MobSOS - Community Evaluation & Learning Analytics

Theoretical Basis

As part of their central goal of learning how to do it better, communities of practice [1] must be able to measure, reflect, and stay aware of their own successes and failures. Wenger et al. provide evidence for this essential need from several professional community contexts such as car manufacturers, insurance companies and consulting agencies [1][2]. Such awareness is essential for a self-sustainable overall community life cycle [2][3]. Communities must constantly create new and measurably relevant values and impacts for their members to justify and secure their existence [2]. In their endeavor for success in terms of sustaining, renewing and optimizing their practice, professional communities require support for reflection, custom-tailored to their specific goals, practices, needs and differing notions of community success over time.
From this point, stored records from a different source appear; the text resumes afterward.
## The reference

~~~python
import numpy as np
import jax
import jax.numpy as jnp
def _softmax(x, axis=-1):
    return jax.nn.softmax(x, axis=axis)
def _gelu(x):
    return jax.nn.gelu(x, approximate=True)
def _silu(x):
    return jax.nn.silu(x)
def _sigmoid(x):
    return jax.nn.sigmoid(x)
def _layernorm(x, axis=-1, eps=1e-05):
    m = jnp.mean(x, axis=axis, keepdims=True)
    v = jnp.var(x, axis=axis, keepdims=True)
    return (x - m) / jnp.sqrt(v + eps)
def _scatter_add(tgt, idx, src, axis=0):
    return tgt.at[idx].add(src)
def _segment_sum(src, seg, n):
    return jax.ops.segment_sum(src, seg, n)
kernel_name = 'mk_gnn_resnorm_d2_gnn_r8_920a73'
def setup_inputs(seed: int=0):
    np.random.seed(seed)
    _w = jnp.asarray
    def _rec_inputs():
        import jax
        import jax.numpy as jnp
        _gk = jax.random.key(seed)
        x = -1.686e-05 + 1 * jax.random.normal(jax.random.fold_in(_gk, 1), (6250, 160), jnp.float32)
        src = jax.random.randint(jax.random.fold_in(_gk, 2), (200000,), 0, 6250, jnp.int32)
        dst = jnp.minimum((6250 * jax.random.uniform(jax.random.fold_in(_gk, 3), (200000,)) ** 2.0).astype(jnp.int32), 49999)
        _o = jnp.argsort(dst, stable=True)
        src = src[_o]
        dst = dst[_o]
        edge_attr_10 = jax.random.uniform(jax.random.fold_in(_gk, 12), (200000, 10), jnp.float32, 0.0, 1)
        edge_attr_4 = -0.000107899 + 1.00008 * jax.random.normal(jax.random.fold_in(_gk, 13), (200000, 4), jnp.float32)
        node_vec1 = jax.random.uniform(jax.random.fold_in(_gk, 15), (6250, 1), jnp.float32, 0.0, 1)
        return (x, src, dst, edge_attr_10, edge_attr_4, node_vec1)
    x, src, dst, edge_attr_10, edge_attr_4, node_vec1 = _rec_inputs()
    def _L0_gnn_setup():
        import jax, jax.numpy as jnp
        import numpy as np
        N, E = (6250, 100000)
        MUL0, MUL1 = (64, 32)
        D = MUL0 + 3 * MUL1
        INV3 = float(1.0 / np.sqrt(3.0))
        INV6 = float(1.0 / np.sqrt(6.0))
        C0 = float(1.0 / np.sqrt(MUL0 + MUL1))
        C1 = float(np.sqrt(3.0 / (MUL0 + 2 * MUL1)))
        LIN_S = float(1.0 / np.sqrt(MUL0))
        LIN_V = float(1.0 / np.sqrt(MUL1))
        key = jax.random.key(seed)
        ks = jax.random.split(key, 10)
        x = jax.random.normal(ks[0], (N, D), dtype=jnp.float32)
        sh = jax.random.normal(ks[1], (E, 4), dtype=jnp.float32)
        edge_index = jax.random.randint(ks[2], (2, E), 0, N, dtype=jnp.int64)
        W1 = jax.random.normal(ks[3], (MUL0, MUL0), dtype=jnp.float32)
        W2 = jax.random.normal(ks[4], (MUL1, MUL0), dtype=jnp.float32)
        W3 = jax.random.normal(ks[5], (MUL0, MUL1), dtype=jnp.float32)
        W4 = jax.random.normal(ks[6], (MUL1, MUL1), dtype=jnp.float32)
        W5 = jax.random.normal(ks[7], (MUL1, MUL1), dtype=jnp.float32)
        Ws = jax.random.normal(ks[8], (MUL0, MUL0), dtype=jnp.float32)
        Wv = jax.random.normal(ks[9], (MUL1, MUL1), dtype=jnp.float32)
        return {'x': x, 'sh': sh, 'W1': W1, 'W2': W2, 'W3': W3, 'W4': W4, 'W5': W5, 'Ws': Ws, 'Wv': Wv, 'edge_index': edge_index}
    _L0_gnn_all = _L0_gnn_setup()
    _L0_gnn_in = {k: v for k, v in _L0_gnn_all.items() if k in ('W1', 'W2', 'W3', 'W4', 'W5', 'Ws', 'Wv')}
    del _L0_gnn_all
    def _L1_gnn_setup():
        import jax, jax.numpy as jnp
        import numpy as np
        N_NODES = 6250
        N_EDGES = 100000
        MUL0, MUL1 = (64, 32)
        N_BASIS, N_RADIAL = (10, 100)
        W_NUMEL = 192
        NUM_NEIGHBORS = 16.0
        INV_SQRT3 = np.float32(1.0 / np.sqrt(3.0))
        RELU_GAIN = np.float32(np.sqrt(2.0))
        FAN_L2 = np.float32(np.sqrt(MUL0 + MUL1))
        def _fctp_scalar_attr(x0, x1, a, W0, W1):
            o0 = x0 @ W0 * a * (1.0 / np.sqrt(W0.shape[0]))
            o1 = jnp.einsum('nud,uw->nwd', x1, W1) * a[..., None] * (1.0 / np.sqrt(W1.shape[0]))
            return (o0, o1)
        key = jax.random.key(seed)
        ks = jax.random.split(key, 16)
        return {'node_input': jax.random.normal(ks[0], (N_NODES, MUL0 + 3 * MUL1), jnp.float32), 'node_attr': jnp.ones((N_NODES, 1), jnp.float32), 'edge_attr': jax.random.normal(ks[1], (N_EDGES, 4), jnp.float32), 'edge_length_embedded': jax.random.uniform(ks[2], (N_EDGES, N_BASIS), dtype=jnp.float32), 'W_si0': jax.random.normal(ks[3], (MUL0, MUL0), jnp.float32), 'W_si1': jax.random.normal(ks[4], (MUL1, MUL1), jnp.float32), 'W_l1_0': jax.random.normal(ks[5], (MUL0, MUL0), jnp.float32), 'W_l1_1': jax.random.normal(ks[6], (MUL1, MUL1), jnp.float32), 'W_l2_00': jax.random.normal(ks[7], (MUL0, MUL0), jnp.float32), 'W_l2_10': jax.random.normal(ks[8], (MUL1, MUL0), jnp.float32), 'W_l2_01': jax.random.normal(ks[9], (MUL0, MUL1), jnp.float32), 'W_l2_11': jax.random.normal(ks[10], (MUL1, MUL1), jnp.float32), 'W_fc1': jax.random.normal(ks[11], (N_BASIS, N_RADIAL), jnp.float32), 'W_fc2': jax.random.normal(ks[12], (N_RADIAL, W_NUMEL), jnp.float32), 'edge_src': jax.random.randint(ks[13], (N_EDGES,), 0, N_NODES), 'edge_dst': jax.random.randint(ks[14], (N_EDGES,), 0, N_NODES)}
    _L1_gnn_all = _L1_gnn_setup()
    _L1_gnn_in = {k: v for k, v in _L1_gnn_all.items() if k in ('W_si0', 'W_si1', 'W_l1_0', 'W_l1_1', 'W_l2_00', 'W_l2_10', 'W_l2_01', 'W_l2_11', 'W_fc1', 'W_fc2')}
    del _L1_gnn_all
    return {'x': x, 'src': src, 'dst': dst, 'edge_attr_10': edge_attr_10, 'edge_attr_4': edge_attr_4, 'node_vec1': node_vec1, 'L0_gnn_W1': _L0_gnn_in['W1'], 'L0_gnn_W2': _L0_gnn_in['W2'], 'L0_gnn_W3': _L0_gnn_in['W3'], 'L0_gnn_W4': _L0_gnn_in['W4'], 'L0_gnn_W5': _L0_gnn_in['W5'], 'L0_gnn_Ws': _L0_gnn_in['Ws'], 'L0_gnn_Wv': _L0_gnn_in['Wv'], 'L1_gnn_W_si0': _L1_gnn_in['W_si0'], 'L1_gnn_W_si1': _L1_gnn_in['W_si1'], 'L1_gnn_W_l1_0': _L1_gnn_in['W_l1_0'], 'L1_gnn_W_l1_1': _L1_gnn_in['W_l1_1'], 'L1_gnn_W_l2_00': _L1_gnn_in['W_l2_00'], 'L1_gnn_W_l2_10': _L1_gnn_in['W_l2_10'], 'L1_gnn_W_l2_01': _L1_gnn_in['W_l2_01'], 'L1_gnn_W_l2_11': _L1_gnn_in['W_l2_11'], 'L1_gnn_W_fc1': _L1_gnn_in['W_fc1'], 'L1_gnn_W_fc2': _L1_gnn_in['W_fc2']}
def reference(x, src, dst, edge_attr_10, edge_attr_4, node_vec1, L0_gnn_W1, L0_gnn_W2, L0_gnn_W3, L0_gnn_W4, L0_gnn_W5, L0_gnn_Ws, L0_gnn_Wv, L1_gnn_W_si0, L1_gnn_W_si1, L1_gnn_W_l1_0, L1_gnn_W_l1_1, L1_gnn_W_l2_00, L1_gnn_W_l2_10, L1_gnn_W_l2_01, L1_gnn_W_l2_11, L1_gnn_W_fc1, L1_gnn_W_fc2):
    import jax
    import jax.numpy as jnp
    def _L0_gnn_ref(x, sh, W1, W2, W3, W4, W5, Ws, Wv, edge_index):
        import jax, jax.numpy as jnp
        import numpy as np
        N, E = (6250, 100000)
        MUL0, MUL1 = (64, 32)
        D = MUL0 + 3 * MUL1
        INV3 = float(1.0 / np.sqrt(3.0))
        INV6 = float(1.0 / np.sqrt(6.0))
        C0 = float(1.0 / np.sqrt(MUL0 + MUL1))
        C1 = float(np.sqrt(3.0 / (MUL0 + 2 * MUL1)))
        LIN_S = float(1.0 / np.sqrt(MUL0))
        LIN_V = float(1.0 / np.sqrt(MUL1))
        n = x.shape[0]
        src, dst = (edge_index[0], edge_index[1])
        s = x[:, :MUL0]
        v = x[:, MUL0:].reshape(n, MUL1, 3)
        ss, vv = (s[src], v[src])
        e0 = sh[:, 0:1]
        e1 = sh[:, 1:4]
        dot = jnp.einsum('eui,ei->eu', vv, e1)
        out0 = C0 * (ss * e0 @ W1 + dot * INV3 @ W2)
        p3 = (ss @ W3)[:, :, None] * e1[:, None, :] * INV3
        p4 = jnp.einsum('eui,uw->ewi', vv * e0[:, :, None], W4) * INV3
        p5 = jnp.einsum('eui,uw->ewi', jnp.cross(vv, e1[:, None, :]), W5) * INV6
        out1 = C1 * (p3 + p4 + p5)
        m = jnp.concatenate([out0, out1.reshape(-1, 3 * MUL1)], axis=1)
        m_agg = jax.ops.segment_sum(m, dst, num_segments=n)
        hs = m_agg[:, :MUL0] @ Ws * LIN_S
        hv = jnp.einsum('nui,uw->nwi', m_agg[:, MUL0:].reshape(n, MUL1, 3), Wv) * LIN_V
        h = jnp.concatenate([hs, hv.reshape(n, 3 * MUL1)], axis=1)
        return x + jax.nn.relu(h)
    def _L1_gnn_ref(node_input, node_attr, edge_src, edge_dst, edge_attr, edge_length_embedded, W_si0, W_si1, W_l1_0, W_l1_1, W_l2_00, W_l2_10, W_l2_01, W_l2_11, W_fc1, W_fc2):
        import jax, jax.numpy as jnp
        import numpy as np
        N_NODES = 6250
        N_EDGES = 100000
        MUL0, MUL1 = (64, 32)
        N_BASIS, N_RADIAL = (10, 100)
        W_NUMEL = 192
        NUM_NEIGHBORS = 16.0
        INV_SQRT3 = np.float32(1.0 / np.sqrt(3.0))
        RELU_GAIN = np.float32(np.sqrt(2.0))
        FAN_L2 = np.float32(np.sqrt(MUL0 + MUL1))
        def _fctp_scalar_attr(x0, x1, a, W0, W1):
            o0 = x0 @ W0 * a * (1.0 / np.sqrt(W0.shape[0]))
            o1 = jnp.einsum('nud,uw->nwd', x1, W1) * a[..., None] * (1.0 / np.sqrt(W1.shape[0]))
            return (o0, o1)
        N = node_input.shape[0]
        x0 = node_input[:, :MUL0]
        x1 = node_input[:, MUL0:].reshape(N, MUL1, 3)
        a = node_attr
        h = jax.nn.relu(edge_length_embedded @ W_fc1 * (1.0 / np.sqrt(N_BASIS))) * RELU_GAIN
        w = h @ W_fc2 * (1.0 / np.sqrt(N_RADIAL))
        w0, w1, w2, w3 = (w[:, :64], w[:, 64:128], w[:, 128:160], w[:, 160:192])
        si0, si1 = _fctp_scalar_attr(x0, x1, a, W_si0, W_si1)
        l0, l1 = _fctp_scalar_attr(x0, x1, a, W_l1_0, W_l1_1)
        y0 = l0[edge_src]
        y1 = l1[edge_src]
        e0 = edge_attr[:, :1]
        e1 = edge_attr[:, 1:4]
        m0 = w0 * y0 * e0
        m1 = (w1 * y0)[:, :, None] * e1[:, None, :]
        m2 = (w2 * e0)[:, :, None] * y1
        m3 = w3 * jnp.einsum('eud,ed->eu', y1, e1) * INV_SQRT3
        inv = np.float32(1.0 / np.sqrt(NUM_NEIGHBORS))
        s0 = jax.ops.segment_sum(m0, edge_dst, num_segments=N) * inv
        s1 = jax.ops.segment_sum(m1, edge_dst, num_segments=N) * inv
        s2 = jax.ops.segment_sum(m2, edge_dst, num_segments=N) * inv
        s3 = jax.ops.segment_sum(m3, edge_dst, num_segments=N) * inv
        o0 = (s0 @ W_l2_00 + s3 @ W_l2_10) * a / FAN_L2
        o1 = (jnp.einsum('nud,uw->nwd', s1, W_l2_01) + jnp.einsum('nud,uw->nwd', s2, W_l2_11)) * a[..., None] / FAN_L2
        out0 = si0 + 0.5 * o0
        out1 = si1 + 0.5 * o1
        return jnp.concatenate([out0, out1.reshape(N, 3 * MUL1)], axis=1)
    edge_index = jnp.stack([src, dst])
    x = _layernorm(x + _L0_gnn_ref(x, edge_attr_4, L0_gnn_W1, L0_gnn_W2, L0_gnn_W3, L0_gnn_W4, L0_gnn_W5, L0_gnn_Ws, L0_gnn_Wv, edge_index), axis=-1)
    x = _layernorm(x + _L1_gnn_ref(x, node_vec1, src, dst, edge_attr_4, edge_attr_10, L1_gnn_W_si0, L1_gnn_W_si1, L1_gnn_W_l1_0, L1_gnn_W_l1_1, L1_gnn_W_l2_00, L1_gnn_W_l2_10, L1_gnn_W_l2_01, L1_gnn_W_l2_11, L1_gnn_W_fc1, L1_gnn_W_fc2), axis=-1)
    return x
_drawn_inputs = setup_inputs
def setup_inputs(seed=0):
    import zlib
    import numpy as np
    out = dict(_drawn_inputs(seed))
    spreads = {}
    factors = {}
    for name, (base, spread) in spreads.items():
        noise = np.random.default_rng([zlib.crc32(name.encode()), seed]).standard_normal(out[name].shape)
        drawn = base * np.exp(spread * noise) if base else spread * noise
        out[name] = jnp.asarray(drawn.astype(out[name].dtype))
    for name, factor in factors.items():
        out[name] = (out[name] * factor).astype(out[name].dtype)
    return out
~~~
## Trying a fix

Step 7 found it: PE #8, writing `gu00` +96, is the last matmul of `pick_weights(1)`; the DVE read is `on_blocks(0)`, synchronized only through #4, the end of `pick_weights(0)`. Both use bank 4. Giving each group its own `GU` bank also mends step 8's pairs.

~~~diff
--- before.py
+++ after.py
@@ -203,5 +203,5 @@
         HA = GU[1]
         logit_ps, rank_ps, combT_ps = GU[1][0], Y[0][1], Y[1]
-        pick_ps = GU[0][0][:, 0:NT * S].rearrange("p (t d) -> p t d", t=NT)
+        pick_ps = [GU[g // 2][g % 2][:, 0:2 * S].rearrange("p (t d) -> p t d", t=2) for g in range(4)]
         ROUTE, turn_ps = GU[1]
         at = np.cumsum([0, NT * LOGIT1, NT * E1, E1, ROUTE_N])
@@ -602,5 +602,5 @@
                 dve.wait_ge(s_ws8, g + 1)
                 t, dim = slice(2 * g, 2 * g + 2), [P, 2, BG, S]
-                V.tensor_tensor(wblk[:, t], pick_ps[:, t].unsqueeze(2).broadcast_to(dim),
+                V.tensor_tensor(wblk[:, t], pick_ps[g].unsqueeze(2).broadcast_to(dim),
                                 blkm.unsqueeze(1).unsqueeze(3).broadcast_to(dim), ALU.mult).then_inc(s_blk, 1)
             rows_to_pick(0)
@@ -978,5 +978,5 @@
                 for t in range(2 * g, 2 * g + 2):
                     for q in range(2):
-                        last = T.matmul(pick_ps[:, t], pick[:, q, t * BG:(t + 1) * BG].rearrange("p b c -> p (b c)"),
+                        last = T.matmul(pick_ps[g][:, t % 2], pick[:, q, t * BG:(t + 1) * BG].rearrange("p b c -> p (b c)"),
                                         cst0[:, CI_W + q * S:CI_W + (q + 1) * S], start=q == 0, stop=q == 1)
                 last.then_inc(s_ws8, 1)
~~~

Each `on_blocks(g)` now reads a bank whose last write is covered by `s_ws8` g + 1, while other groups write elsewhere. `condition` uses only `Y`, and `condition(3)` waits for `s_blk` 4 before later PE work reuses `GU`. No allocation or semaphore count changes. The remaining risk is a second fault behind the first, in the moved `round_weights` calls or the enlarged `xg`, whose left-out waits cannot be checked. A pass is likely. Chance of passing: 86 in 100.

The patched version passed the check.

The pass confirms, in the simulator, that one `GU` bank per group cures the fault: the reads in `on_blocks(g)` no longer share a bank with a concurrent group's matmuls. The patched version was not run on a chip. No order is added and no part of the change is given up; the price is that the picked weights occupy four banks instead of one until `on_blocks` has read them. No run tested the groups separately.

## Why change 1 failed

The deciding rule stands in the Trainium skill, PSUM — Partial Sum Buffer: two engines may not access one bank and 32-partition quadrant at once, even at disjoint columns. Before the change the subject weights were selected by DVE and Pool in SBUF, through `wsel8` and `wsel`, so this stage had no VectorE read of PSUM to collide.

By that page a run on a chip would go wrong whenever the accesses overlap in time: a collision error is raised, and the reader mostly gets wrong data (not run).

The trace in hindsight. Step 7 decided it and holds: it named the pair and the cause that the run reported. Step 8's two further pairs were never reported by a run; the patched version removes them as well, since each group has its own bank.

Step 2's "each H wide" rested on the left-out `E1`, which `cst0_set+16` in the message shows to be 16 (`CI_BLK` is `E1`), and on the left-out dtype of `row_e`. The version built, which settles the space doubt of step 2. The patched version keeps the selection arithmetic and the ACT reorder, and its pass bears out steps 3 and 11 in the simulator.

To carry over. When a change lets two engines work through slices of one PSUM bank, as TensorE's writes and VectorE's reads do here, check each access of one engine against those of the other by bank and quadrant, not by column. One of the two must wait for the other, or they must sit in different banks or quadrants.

These values also include community tools that undergo constant scrutiny and development to match the requirements of an ever-changing and emergent practice of communities.

Community Information Systems (CIS) are combinations of people, technology and rules [4] inherently subject to the emergent mutual influence between social and technical as manifestation of structuration theory [5][6]. As such, any research on CIS success awareness must inherently follow an anti-positivist approach, i.e. acknowledge different individual notions of CIS success, dynamically changing over time. We particularly define CIS success awareness as an ongoing, comprehensive, ideally real-time situational awareness for CIS success, serving as informed self-reflection and guidance for community activity. Within communities of practice, we naturally find multiple independent, conflicting perceptions of CIS success among different stakeholders. Across communities and domains, differences in perception are even stronger. Especially within specialized niche communities with ongoing development activity, as we find them in Layers, these different perceptions must not be abstracted to a generic and imposed, but rather negotiated to a community-specific and shared awareness of CIS success.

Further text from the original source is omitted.